Elasticsearch Max Shards Per Node Exceeded: Cluster & Index Level Limit

By Opster Team

Updated: Jan 28, 2024

| 2 min read

Overview

Elasticsearch permits you to set a limit of shards per node, which could result in shards not being allocated once that limit is exceeded. The effect of having unallocated replica shards is that you do not have replica copies of your data, and could lose data if the primary shard is lost or corrupted (cluster yellow). The outcome of having unallocated primary shards is that you are not able to write data to the index at all (cluster red). If you get this warning it is important to take the necessary actions to fix it as soon as possible.
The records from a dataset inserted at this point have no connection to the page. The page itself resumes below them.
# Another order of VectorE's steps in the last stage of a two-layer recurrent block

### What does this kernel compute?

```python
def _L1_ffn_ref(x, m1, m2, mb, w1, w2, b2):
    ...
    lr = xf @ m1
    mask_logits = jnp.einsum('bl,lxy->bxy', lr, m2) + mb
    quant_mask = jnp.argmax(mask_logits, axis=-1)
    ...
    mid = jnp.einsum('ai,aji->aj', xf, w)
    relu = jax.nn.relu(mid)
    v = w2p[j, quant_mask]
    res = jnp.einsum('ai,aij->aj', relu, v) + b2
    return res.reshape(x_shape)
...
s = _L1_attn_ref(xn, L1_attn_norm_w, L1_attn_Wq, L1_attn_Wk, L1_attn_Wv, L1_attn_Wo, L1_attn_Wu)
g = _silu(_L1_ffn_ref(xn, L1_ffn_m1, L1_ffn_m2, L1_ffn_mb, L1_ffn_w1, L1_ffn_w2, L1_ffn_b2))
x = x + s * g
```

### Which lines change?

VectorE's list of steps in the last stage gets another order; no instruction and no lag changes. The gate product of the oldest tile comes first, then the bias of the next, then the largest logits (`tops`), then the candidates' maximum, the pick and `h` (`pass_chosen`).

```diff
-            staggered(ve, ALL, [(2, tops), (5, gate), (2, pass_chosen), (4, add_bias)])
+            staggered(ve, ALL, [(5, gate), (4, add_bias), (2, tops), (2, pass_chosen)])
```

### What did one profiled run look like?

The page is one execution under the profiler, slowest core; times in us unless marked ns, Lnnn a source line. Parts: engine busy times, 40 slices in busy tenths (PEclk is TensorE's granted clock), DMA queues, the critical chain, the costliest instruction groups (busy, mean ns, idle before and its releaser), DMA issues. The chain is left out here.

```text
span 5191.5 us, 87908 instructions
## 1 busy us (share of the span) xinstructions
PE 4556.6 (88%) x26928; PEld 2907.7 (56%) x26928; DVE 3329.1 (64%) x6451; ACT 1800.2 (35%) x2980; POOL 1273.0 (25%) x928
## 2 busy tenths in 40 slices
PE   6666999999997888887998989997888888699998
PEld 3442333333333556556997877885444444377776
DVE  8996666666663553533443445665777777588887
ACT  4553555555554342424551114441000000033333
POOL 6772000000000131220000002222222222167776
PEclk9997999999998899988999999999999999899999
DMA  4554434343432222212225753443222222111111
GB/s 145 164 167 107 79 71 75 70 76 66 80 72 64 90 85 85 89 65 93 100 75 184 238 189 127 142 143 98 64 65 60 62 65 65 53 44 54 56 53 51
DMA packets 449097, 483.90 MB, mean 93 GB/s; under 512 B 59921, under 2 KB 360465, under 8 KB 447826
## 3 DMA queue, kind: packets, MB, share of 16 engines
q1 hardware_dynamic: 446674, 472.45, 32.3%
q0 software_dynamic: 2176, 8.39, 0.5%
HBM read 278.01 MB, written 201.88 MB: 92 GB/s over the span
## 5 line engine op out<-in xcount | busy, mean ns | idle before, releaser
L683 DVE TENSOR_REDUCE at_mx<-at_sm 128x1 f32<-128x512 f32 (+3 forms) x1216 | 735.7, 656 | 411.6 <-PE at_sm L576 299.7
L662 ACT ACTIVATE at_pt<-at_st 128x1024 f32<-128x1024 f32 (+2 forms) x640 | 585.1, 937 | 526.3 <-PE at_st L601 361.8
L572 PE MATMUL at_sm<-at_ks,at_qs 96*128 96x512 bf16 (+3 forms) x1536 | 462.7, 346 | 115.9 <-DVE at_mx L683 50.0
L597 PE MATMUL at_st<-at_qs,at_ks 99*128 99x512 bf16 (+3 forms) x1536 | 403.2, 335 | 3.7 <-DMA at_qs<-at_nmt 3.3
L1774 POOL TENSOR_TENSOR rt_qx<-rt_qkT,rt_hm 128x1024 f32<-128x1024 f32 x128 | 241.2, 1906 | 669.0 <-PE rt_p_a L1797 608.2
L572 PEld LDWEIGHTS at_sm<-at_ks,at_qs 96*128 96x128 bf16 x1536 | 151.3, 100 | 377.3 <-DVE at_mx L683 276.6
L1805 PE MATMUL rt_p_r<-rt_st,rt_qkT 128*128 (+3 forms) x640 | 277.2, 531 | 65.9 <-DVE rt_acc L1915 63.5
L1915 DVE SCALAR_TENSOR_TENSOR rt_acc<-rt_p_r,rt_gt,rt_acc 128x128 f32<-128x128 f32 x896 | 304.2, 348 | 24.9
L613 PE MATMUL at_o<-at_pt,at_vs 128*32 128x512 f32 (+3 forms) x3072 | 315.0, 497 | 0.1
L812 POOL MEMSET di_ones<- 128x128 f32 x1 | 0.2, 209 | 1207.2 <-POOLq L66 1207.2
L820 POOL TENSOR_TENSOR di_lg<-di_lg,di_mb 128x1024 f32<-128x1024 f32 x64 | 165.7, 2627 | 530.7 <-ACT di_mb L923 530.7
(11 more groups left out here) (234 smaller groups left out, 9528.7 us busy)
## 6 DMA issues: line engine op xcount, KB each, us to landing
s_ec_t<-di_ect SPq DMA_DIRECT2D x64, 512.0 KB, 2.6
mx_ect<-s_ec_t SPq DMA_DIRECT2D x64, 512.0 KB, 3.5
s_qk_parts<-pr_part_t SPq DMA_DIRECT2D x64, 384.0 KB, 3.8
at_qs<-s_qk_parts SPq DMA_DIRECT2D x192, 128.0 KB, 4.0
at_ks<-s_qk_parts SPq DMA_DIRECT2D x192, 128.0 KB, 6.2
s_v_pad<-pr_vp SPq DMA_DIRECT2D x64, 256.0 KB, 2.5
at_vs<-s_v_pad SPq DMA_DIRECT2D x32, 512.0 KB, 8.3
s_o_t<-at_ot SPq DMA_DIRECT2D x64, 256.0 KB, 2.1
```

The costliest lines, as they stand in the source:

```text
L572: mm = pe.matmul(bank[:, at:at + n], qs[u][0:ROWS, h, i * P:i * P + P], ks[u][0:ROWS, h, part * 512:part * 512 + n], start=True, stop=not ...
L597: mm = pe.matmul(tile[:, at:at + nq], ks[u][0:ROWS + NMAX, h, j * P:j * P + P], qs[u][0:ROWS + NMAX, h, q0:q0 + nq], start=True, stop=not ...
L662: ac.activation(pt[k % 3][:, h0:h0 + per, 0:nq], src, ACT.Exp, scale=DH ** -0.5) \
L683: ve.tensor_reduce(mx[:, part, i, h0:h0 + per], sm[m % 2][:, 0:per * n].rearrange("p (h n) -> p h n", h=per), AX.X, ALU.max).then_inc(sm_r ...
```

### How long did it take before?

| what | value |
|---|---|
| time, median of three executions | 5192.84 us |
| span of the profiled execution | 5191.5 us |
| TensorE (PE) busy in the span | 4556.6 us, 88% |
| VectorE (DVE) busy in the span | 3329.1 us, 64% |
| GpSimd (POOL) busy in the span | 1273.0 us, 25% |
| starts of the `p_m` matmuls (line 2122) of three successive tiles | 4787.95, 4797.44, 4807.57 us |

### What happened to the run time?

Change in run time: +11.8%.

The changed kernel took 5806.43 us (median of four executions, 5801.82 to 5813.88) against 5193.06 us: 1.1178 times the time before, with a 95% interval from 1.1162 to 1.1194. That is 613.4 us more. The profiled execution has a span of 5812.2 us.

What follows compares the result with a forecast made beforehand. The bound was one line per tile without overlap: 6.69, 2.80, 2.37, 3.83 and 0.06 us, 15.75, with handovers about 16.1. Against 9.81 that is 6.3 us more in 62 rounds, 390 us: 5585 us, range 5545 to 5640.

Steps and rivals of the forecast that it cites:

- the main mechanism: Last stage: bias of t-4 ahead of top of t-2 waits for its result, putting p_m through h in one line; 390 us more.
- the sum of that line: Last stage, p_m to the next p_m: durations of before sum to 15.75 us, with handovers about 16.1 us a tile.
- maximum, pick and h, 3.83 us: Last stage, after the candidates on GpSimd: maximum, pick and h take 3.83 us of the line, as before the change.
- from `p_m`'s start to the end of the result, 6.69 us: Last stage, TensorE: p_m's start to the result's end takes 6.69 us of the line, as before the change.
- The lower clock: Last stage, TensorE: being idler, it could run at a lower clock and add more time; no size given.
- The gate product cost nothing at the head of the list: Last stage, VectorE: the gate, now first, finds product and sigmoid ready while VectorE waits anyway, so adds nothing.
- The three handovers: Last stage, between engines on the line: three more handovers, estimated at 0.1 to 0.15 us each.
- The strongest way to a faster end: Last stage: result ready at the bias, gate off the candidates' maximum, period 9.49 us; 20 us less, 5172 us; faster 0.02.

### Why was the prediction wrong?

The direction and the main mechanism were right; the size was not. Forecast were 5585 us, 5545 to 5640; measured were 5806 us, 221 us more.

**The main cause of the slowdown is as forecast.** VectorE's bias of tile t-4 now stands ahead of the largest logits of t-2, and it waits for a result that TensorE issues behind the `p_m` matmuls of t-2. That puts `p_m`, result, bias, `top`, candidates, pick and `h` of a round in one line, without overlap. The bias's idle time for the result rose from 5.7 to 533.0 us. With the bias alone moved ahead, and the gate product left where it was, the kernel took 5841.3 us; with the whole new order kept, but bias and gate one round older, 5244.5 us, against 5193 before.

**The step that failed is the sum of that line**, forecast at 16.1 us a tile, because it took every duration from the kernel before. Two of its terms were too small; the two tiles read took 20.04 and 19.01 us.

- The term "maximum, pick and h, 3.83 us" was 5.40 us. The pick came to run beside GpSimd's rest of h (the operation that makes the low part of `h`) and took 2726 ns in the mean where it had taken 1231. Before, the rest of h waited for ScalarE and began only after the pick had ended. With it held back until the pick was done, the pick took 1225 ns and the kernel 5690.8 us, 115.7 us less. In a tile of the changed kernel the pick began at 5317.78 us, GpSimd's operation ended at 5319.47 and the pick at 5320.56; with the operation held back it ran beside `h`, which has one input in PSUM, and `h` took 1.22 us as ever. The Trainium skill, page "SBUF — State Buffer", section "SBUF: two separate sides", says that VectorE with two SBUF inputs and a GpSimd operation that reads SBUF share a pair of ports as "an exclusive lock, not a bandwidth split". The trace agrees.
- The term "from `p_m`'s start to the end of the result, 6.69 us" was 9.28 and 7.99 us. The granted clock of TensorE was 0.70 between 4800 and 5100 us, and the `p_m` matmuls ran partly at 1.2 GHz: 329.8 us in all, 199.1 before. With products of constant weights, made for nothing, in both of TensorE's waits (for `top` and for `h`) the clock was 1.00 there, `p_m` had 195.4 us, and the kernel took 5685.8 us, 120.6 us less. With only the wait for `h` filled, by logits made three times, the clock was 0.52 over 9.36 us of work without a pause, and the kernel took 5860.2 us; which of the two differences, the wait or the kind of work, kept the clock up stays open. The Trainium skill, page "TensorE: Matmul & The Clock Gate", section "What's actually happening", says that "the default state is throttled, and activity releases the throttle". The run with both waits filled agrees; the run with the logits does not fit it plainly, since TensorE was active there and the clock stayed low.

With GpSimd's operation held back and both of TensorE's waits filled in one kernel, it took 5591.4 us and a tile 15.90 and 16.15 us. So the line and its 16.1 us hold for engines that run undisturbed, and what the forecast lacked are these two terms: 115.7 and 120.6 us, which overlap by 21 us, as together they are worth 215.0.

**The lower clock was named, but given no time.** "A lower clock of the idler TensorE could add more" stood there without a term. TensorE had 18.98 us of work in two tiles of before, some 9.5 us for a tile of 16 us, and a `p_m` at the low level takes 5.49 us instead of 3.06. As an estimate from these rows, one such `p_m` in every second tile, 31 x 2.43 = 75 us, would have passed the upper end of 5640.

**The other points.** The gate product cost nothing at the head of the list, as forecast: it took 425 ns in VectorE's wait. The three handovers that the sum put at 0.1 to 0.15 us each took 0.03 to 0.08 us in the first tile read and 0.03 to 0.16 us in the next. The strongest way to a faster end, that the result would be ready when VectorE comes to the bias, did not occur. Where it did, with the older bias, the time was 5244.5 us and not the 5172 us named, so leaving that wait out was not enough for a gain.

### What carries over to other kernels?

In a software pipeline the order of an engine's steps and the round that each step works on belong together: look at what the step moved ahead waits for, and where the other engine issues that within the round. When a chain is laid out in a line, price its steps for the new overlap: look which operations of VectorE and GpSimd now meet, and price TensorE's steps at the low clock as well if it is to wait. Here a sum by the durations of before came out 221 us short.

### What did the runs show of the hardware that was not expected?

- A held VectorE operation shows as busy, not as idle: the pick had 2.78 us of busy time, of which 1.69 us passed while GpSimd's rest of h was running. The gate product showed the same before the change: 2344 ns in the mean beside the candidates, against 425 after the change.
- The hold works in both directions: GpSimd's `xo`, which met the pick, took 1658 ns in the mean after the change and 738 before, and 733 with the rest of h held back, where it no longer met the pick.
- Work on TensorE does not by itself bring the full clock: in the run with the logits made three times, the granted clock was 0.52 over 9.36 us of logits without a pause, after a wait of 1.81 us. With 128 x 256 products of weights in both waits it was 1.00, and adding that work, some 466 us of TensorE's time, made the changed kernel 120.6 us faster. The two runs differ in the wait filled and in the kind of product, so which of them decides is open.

The shards per node limit may have been set up at an index level or at a cluster level, so you need to find out which of the settings are causing this warning.

How to fix it

Check to see whether the limit is at a cluster level or index level.

Cluster level shards limit

Run:

GET /_cluster/settings

Look for a setting:

cluster.routing.allocation.total_shards_per_node

If you don’t see the above setting, then ignore this section, and go to index level shards limit below.

As a quick fix you can either delete old indices, or increase the number of shards to what you need, but be aware that a large number of shards on your node can cause performance problems, and in an extreme cases even bring your cluster down.

PUT /_cluster/settings
{
  "transient": {
	"cluster.routing.allocation.total_shards_per_node": 1000
  }
}

It is preferable to apply a permanent fix, see Shards Too Small (Oversharding) in Elasticsearch – Explained and Elasticsearch Search Latency Due to Bursts of Traffic – A Complete Guide to learn more.

Index level shards limit

It is possible to limit the number of shards per node for a given index. Check the settings for the yellow or red index with:

GET /<index>/_settings/index.routing*

Look for the setting: index.routing.allocation.total_shards_per_node

This setting is sometimes used to force Elasticsearch to spread nodes on a certain index across a cluster, but may come into conflict with other cluster allocation settings (eg. if the disk is getting full on one node, or if the number of nodes has reduced).

Before changing the setting, it is probably worth considering why Elasticsearch is unable to respect the rule, and fixing the root cause (ie delete old indices, or recover/replace a node which is down). However if that is not possible, if the current setting is just wrong, or if you only need a short term fix then you can change the index level setting using the following:

PUT <index>/_settings
{"index.routing.allocation.total_shards_per_node":-1}

Note in the code above -1 = Unbounded, or set the number to whatever you need.